_Aim of the task_
What lines in the records below include the word "maximum"? Return each one.

===============

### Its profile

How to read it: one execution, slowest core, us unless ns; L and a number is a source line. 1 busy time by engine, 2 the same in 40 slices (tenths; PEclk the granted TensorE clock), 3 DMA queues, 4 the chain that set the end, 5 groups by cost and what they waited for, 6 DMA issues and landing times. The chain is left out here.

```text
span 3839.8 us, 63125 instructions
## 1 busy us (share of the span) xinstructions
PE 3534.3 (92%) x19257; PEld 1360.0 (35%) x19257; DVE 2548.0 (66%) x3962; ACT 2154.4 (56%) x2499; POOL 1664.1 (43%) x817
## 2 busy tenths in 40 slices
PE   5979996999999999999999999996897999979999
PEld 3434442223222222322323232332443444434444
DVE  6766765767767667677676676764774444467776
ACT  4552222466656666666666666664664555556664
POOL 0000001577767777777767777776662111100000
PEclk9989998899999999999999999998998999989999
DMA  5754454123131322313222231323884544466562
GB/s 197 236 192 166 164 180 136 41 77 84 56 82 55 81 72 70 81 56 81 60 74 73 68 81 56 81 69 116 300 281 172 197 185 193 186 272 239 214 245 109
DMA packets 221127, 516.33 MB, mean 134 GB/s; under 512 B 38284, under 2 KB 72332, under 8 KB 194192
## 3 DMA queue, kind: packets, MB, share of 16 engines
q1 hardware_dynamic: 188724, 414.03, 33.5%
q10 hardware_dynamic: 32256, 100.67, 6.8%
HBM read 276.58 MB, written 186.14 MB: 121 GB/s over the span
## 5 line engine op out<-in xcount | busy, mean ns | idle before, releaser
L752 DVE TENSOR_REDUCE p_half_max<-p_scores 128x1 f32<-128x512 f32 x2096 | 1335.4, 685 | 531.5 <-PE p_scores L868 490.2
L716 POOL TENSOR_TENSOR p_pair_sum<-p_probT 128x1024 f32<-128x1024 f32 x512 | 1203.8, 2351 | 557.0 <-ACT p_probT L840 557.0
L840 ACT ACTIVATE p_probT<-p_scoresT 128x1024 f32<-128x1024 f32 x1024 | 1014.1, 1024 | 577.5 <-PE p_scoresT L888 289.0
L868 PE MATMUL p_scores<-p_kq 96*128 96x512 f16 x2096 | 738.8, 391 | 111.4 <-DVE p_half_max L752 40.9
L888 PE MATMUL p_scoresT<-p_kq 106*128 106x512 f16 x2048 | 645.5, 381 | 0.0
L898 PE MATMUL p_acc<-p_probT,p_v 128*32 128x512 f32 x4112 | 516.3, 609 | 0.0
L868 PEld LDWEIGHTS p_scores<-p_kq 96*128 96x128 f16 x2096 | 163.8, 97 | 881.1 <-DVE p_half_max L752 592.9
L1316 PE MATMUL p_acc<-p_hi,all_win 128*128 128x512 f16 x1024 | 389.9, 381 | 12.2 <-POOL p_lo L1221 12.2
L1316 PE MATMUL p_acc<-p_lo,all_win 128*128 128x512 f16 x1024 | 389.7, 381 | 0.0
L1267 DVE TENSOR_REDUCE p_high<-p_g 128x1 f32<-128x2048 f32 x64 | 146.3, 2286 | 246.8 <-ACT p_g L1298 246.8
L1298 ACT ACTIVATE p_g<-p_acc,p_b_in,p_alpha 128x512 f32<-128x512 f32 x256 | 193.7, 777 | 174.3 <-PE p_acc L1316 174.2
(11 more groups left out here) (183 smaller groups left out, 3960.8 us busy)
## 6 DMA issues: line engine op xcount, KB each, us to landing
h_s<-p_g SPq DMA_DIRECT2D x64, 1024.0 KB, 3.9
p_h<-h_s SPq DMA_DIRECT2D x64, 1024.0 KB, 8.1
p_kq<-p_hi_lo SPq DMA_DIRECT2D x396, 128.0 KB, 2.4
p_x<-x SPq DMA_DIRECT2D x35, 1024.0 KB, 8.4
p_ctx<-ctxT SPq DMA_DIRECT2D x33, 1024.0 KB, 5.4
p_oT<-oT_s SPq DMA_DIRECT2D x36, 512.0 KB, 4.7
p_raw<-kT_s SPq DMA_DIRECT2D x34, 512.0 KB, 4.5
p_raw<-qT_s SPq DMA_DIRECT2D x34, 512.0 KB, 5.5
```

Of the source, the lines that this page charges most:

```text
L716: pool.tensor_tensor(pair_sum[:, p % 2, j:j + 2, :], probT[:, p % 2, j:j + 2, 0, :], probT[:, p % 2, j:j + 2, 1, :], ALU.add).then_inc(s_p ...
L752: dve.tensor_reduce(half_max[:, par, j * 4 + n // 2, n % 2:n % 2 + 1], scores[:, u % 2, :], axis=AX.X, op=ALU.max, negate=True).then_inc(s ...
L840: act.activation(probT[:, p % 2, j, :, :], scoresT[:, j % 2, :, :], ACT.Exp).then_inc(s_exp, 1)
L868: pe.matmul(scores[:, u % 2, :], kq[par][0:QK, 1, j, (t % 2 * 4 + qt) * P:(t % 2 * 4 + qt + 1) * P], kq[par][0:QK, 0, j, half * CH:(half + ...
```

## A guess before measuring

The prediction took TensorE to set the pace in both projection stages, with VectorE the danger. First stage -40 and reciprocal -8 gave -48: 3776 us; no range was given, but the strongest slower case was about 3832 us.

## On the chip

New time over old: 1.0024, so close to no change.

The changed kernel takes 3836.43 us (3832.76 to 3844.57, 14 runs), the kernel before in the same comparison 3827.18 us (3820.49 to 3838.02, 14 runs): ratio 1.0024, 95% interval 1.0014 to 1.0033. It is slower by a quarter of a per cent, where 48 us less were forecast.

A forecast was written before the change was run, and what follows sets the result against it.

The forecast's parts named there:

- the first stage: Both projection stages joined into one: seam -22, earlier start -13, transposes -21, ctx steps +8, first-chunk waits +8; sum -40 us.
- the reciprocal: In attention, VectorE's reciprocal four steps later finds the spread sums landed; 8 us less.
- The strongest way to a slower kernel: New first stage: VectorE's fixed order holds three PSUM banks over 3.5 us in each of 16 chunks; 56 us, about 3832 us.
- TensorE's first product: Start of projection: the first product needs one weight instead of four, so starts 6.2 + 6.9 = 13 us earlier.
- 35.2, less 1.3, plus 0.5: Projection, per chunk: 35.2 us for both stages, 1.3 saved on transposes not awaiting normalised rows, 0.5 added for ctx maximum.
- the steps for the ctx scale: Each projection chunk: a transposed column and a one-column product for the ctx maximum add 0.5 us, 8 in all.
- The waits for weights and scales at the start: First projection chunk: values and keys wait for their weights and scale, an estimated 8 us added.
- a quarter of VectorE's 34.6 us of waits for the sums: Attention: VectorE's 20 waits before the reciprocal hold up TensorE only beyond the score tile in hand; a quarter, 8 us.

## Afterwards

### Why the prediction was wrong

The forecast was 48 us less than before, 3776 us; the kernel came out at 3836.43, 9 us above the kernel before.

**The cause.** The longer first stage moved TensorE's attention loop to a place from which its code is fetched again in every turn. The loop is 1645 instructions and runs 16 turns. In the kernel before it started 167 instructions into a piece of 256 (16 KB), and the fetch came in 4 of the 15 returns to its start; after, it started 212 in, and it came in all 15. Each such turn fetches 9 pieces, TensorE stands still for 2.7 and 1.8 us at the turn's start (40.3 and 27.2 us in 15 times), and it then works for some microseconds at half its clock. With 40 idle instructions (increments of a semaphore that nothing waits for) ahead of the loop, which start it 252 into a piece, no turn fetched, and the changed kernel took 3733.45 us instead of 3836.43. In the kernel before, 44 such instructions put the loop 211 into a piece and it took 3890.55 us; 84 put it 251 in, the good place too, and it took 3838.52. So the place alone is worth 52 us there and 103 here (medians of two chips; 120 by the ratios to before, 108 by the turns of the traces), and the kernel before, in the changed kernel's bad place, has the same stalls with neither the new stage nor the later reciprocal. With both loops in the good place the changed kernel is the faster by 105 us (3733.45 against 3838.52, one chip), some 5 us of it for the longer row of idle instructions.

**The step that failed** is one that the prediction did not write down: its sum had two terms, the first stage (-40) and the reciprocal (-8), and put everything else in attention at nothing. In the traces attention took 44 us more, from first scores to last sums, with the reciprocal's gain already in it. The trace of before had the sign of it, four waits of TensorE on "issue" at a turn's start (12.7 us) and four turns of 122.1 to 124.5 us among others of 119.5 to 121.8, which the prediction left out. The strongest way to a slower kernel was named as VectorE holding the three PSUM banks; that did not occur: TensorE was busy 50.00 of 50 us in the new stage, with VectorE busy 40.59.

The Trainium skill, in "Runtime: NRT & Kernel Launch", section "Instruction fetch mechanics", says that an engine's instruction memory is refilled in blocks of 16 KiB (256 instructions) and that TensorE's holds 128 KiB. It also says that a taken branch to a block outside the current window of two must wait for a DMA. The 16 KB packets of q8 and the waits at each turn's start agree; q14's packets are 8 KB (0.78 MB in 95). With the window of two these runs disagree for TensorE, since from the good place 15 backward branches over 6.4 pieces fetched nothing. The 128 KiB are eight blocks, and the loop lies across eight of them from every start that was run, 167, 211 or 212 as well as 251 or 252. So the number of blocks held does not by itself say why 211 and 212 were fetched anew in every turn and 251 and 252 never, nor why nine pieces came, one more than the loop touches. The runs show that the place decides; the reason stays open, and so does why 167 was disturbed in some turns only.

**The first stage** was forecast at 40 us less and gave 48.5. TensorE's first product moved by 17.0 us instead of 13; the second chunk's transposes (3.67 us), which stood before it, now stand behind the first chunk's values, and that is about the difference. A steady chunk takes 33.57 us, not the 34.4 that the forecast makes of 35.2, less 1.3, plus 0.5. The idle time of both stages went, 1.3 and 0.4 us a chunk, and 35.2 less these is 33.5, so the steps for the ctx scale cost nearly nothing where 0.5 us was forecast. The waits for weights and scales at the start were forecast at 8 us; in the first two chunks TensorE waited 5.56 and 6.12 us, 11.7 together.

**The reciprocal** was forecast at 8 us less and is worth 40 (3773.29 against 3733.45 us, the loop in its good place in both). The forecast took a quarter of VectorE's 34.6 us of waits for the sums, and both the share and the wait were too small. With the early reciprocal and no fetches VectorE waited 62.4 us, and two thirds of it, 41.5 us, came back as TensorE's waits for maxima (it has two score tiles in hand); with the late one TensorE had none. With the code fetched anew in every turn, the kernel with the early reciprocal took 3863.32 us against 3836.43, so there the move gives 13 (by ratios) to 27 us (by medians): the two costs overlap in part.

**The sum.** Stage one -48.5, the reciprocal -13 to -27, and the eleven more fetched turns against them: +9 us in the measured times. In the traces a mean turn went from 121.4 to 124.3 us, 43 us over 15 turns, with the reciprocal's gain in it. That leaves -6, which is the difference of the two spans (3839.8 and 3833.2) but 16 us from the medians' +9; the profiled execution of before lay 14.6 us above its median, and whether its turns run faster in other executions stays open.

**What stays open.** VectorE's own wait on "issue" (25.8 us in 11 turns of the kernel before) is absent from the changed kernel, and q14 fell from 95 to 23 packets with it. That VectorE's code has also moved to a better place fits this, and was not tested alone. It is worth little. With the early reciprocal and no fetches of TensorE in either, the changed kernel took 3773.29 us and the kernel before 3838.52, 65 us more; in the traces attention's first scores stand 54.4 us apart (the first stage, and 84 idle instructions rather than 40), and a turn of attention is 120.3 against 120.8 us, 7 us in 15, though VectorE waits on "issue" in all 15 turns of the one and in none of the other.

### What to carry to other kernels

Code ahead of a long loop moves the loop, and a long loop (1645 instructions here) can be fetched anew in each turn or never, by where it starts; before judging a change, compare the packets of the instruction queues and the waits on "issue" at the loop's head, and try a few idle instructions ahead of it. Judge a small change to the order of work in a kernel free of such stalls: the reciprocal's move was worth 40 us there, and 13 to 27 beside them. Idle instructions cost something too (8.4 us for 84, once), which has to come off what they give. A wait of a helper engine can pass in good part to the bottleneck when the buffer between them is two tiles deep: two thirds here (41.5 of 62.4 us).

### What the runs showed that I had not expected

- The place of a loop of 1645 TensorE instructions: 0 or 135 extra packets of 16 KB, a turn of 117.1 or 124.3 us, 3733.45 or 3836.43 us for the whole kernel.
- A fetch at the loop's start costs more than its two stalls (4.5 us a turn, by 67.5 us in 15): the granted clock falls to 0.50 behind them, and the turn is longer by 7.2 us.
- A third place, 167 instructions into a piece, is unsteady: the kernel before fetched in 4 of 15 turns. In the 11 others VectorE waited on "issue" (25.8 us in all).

===============

_Result of this task_
- 35.2, less 1.3, plus 0.5: Projection, per chunk: 35.2 us for both stages, 1.3 saved on transposes not awaiting normalised rows, 0.5 added for ctx maximum.
- the steps for the ctx scale: Each projection chunk: a transposed column and a one-column product for the ctx maximum add 0.5 us, 8 in all.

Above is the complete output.